= Anita Silvers =

American philosopher (1940–2019)

Anita Silvers (1 November 1940 – 14 March 2019) was an American philosopher, focusing on medical ethics, bioethics, feminism, disability studies, philosophy of law, and social and political philosophy. She "was a leading voice in the interpretation of the Americans With Disabilities Act, arguing that disability rights should be viewed the same as other civil rights and not as an accommodation or as a social safety net issue".

== Biography ==
As a child, Silvers contracted polio and spent a year in an iron lung, leaving her with partial quadriplegia. She attended The Wheatley School, Old Westbury, NY and was in 1958 salutatorian of the new school’s first graduating class. Silvers received her B.A. in 1962 from Sarah Lawrence College, and her PhD in Philosophy in 1967 from Johns Hopkins University.

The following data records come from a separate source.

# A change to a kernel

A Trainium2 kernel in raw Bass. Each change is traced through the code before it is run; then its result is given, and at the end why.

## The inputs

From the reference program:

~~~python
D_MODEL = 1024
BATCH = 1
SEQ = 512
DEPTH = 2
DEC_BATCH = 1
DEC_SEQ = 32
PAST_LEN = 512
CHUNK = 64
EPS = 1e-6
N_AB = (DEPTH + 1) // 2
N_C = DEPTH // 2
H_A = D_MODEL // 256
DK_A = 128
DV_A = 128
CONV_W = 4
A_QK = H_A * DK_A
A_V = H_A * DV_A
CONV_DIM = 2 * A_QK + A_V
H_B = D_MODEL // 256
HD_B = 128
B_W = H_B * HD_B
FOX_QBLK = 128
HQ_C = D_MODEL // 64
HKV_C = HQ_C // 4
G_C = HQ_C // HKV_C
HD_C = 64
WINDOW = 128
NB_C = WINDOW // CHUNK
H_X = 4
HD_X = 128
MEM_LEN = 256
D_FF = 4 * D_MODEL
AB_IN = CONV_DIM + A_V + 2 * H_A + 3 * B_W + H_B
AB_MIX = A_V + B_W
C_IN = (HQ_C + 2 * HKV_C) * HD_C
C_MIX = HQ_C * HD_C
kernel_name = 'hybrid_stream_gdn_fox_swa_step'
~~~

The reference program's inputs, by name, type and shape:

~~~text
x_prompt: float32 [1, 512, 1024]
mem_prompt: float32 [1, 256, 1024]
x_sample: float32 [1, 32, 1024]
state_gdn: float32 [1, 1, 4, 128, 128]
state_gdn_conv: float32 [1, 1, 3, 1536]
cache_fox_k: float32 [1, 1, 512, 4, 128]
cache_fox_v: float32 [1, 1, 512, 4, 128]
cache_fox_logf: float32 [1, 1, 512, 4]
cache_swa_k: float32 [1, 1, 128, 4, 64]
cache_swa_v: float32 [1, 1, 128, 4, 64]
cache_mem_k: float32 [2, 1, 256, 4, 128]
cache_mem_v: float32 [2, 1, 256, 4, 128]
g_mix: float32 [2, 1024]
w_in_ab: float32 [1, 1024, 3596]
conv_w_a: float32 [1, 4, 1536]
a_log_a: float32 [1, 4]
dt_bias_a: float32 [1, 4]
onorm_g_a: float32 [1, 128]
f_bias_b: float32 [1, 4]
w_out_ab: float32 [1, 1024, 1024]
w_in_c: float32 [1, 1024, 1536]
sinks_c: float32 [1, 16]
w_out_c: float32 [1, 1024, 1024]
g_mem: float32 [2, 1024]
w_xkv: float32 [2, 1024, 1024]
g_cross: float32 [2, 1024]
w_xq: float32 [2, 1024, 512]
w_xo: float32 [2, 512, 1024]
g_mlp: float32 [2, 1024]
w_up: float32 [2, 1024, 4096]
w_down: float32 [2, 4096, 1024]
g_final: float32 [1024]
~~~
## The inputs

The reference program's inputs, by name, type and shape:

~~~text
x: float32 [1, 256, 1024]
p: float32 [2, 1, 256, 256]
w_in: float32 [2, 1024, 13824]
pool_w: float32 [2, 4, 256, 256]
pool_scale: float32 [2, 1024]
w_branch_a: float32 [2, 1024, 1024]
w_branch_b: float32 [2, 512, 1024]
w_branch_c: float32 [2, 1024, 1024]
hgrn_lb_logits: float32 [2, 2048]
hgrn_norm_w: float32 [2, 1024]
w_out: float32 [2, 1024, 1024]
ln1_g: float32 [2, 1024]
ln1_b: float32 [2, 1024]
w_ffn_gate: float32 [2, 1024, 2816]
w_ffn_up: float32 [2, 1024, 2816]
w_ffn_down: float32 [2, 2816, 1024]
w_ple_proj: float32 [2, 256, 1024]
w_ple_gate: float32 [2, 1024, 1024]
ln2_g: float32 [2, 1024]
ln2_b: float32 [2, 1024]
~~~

Silvers was a professor in, and former chair of, the Department of Philosophy at San Francisco State University, having been on the faculty from 1967. In 1980, she was appointed by President Jimmy Carter to serve on the National Council for the Humanities, the governing board of the National Endowment for the Humanities. In 2009, she was awarded the Quinn Prize for her service to the profession from the American Philosophical Association (APA) the first time this award was granted to a faculty member of a non-research-intensive university. In 2013, she was awarded the Lebowitz Prize by the American Philosophical Association and Phi Beta Kappa society. In 2017, she was awarded the California State University (CSU) Wang Family Excellence Award.

Her 1988 book Disability. Difference. Discrimination: Perspectives on Justice in Bioethics and Public Policy (co-authored with David Wasserman and Mary Mahowald) is widely cited in legal affairs.